Course Title: History of Planning

Part A: Course Overview

Course Title: History of Planning

Credit Points: 12.00


Course Code




Learning Mode

Teaching Period(s)


City Campus


365H Global, Urban and Social Studies


Sem 2 2022


City Campus


365H Global, Urban and Social Studies

Face-to-Face or Internet

Sem 1 2014,
Sem 1 2015,
Sem 1 2016,
Sem 1 2017,
Sem 2 2018,
Sem 2 2019,
Sem 2 2020,
Sem 2 2021,
Sem 2 2023

Course Coordinator: A/Prof Marco Amati

Course Coordinator Phone: +61 3 9925 9887

Course Coordinator Email:

Course Coordinator Location: 8.11

Course Coordinator Availability: By appointment

Pre-requisite Courses and Assumed Knowledge and Capabilities


Course Description

This course provides an introduction to the origin and evolution of planning and its implementation through the growth and development of towns and cities. In so doing, it aims to give you an understanding of how planning originated and developed over time, and how it has influenced cities and regions. 

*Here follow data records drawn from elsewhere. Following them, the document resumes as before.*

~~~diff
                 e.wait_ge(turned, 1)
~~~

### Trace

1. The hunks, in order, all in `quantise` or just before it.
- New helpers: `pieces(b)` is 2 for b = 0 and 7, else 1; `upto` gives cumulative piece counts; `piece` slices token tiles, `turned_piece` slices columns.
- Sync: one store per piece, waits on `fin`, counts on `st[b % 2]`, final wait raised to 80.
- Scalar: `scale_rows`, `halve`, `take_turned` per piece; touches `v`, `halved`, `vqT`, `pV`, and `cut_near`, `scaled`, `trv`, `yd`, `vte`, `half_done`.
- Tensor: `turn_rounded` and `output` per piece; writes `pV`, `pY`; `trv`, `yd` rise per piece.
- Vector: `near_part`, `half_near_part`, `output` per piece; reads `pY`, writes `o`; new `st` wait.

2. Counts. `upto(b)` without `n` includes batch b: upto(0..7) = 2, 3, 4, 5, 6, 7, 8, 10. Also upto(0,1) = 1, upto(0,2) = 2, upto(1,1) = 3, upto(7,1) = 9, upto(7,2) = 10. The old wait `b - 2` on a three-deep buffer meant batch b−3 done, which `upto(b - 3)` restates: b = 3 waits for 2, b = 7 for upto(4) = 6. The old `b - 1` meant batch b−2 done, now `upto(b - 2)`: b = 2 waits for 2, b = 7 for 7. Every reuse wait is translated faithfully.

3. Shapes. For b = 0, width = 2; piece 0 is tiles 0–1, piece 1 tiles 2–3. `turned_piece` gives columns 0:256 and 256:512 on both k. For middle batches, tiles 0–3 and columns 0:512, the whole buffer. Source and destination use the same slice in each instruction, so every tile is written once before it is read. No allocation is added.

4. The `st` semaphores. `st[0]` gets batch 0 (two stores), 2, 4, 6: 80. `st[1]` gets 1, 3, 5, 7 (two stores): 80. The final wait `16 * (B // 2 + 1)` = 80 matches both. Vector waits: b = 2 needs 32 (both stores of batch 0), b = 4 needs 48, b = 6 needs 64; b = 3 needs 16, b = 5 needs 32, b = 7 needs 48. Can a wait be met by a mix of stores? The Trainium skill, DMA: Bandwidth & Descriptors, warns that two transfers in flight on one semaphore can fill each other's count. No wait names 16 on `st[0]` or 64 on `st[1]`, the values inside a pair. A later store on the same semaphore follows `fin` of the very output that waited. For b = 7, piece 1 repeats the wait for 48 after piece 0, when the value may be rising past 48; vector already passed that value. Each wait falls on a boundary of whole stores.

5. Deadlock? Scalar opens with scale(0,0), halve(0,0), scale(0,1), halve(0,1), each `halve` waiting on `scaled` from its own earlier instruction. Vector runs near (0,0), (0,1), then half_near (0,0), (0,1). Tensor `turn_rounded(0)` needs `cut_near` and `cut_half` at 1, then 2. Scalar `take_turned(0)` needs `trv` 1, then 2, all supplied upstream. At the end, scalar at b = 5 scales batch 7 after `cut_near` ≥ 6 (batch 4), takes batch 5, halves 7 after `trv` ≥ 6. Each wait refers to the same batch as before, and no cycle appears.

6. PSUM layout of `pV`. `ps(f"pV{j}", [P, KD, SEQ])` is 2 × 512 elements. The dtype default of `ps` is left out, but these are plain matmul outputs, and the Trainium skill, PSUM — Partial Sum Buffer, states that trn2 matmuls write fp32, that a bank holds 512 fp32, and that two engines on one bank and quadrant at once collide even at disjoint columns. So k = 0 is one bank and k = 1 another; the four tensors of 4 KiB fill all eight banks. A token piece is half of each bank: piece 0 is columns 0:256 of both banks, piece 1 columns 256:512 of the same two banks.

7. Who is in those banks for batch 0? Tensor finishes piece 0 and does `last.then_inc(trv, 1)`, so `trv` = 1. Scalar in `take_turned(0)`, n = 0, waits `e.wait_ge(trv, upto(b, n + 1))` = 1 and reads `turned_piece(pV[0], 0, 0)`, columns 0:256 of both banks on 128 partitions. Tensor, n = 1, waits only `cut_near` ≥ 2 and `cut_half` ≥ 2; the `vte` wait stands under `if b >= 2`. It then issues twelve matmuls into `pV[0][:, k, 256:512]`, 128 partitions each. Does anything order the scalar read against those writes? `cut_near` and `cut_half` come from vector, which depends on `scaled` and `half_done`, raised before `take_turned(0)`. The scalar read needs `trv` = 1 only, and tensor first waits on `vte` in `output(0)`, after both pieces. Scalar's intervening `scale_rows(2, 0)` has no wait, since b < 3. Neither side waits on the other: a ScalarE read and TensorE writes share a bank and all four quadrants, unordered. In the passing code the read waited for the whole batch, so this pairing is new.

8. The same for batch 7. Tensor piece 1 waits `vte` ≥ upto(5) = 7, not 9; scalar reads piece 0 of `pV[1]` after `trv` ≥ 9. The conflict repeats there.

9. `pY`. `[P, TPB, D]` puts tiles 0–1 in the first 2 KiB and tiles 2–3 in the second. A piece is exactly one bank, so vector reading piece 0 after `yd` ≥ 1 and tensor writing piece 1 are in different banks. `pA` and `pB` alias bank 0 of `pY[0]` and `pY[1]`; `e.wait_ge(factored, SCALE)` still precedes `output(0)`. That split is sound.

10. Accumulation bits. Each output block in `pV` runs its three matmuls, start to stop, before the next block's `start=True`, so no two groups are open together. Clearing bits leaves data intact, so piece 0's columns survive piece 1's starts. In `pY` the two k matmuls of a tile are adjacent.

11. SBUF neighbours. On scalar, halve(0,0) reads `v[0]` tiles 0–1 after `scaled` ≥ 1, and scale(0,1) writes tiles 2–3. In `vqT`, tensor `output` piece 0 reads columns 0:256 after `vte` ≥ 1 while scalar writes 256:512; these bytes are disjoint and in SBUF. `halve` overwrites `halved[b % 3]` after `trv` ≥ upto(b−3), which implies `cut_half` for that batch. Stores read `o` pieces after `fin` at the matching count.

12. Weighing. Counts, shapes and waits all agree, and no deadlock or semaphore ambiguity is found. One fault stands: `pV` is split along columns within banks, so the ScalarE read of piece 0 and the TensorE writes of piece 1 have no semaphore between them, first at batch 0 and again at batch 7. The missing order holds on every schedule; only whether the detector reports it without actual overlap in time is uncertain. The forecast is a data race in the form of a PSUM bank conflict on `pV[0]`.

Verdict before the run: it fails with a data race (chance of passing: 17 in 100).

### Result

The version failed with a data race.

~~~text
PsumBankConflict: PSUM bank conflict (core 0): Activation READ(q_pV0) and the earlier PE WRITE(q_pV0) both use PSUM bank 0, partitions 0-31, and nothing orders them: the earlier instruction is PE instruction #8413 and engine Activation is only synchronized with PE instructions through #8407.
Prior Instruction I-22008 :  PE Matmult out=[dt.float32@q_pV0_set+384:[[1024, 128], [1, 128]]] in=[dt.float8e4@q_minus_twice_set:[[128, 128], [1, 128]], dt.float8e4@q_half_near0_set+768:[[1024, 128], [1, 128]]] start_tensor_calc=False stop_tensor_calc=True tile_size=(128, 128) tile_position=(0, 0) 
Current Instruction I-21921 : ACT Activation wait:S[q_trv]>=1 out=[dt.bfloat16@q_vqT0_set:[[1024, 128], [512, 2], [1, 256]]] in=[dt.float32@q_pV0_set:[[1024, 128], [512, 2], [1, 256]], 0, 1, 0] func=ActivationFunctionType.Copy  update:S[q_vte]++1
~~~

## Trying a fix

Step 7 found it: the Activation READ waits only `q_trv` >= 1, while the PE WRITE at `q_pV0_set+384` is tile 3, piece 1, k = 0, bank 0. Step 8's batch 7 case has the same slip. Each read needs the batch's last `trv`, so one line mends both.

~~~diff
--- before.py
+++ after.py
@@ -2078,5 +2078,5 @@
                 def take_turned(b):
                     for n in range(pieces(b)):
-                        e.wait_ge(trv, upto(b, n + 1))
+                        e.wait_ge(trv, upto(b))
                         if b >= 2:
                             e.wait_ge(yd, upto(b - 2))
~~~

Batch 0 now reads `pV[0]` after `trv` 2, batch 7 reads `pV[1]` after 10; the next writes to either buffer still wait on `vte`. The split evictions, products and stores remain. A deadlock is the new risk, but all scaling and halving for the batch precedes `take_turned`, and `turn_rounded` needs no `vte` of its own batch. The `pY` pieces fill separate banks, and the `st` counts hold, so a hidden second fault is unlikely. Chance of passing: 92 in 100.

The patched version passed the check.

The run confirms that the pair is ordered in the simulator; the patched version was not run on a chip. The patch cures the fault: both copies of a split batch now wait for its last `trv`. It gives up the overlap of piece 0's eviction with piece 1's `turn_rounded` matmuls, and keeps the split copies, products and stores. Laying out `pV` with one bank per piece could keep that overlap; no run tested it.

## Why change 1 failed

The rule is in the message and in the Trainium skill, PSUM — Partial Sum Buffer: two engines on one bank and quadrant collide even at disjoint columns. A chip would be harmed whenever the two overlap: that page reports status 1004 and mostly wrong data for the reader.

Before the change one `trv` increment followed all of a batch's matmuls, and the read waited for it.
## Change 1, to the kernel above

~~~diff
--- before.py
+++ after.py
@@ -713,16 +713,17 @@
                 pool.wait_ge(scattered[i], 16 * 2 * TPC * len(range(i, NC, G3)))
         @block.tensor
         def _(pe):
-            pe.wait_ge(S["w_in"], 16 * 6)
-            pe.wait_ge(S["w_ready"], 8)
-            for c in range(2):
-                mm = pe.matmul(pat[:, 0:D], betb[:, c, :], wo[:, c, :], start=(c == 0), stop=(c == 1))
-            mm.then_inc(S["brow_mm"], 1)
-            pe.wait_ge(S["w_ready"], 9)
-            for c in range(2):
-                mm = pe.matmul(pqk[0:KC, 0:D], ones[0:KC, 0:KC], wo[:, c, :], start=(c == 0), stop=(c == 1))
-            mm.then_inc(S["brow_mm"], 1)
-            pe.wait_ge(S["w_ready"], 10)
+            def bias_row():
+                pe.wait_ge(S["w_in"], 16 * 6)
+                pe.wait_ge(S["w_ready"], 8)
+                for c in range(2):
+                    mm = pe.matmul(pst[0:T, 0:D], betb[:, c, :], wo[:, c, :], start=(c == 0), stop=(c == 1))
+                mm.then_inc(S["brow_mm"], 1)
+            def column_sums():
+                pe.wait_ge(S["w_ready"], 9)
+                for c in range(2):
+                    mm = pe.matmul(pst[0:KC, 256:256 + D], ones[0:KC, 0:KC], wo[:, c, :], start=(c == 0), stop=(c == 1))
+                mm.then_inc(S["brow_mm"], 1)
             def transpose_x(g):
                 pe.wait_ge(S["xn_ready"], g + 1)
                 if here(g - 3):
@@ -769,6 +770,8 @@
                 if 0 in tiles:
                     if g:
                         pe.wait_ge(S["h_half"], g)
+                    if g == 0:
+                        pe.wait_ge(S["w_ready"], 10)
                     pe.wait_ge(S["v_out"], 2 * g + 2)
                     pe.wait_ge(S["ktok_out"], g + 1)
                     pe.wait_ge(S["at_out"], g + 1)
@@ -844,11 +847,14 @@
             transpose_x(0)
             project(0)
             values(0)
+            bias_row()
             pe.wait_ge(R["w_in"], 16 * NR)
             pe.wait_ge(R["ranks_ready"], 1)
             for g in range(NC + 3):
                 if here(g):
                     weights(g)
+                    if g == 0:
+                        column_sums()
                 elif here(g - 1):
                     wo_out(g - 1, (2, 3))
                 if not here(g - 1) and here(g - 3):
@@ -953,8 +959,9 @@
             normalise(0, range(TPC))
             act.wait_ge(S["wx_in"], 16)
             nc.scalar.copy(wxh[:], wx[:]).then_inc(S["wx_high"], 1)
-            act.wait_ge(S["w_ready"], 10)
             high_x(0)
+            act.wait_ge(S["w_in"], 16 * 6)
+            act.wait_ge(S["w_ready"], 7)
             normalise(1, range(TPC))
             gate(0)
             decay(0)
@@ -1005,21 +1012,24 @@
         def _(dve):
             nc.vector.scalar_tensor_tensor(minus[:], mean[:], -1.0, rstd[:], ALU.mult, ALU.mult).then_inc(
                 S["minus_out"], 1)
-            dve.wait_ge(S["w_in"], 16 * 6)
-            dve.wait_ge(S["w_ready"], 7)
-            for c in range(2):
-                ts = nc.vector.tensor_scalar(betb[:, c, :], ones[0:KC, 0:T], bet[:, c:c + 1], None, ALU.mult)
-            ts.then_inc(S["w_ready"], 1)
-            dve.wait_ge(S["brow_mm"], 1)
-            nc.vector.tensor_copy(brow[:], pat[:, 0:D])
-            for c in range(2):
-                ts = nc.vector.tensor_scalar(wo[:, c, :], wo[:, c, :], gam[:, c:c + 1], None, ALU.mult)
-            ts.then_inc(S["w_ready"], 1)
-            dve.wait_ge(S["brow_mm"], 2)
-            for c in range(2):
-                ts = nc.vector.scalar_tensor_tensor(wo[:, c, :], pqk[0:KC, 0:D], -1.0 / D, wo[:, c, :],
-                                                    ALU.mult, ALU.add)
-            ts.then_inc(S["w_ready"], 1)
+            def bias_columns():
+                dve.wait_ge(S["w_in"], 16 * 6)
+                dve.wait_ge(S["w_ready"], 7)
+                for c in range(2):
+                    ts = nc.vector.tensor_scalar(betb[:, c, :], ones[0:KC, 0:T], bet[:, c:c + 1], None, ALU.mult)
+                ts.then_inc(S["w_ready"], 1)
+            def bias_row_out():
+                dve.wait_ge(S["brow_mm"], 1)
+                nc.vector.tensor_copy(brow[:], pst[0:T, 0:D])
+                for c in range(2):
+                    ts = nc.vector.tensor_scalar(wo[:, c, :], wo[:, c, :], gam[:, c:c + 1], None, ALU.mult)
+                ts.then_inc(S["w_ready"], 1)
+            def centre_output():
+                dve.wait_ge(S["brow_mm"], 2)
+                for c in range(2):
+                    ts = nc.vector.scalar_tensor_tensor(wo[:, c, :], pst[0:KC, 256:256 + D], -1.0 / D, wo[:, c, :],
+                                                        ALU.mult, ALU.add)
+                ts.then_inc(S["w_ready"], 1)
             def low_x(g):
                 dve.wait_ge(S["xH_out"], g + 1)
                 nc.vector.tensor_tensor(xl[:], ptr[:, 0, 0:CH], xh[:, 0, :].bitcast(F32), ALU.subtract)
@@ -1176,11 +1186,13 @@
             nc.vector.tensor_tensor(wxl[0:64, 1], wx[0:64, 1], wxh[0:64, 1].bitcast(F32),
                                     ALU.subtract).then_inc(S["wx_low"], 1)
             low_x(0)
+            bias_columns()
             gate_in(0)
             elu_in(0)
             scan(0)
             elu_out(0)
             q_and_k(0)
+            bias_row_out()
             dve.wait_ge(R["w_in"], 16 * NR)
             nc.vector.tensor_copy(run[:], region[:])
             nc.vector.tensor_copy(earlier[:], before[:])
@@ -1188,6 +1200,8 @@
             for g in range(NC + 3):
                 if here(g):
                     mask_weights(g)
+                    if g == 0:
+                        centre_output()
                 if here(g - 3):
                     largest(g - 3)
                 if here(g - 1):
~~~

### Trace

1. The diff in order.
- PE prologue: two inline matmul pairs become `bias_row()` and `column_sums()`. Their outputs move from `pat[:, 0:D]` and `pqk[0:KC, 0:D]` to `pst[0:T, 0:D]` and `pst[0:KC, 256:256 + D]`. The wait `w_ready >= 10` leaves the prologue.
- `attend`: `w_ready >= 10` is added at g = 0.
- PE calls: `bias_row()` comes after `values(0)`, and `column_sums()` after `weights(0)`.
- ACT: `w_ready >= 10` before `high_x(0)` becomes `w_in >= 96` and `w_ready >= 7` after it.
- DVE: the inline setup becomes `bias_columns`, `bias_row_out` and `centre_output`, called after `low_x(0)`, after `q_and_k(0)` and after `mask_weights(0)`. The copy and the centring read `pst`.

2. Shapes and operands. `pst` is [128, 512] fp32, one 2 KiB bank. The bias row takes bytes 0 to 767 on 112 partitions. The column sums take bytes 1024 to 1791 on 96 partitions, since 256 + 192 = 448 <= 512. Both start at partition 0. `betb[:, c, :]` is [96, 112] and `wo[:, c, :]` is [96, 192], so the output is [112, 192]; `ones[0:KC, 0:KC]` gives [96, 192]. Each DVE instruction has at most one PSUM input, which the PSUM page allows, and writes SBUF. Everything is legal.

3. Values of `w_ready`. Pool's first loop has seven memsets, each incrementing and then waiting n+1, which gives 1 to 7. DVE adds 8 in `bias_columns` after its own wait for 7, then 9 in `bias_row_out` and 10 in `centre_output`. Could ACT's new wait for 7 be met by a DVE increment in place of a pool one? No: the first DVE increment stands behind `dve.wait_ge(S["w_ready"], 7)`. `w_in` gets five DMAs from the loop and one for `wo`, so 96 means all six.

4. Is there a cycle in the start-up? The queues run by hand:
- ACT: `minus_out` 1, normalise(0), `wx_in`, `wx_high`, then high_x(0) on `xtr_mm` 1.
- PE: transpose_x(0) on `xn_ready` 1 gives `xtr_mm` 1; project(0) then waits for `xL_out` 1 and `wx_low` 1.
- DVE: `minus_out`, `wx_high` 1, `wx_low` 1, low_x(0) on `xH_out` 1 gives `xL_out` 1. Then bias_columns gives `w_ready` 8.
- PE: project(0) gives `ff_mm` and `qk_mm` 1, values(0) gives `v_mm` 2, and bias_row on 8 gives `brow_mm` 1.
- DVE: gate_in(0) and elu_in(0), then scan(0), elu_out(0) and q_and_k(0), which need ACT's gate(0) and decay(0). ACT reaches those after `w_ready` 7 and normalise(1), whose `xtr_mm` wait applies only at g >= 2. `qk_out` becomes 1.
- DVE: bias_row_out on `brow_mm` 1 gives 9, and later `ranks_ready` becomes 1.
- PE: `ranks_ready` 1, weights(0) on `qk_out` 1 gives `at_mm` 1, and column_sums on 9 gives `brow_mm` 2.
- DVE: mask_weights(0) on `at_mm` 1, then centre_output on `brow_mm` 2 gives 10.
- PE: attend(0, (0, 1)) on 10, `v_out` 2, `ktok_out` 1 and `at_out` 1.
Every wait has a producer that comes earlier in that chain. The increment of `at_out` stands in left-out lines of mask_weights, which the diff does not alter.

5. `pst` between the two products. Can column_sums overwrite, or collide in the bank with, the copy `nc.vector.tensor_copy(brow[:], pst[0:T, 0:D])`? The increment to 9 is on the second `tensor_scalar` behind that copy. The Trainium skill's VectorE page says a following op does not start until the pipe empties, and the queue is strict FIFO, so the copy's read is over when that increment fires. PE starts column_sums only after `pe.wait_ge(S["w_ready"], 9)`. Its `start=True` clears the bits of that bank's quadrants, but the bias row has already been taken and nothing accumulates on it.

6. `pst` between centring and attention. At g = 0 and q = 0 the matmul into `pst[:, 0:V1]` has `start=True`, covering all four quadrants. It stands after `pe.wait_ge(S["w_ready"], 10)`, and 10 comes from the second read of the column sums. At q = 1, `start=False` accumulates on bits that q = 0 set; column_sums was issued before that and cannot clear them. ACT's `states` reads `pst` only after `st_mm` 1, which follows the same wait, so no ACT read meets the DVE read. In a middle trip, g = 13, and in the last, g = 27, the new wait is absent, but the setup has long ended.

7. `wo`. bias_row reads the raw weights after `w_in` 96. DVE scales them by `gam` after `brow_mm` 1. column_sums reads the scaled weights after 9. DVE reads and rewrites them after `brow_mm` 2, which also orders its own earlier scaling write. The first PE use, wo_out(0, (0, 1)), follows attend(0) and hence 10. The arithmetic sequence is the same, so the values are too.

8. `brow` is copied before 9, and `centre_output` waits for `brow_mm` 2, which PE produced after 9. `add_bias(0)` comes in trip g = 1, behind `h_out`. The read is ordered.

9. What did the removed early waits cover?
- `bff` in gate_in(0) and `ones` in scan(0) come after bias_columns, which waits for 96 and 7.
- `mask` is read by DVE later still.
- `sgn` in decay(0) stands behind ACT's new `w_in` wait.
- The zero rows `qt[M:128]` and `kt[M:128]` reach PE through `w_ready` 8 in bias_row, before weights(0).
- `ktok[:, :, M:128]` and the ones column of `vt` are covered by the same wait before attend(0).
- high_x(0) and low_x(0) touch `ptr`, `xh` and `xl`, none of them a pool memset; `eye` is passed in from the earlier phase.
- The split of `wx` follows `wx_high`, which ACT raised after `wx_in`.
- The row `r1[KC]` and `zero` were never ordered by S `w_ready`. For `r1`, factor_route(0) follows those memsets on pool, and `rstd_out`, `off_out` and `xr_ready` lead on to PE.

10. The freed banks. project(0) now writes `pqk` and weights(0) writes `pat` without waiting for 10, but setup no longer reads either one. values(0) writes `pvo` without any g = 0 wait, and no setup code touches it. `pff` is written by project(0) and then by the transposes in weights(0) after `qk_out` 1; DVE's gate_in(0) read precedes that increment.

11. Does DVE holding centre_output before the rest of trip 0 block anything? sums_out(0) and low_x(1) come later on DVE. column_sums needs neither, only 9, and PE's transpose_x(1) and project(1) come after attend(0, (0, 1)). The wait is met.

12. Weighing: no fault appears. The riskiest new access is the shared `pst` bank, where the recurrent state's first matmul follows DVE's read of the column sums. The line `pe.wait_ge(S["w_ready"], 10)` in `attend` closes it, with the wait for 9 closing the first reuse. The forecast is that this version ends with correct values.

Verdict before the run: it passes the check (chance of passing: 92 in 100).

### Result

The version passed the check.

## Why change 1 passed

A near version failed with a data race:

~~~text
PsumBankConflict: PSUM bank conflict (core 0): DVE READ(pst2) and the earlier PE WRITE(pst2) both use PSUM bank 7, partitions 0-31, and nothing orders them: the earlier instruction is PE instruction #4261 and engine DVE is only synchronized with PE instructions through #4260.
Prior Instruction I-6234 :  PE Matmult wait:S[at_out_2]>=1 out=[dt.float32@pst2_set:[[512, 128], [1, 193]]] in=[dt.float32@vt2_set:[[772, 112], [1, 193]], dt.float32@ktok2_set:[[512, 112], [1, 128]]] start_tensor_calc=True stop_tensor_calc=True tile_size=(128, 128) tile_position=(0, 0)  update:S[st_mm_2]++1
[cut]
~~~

The history of planning is one of grand ideas, idealism, institutionalism and activism. It also reflects wider social movements, utopian ideals, pragmatic reform, beneficial legacies and great mistakes. You will explore the origins and implications of the most significant ideas in the history of planning, some key developments in society, and be provided with a good understanding of the development of cities and urban settlement. 

Objectives/Learning Outcomes/Capability Development

Program Learning Outcomes 

Upon successful completion of this course, you will be able to:

  1. Compare and contrast ideas and movements in the history of planning 
  2. Explain the historical development of contemporary urban planning  
  3. Demonstrate understanding of the breadth of concerns in planning 
  4. Analyse and critique key developments in society and how these relate to planning 
  5. Develop and present lines of argument in  oral, written or other formats. 

Course Learning Outcomes 

You will be assessed on your development of the following program learning outcomes:

  • Critically analyse, synthesize and reflect on complex theories in urban planning and environmental management, both local and international, to extend and challenge knowledge and your scholarly and professional practice 
  • Apply a range of communication and management skills to engage effectively in interdisciplinary teams and with diverse stakeholder groups in a range of contexts, demonstrating cultural and social sensitivity, environmental stewardship and ethical and reflective practice.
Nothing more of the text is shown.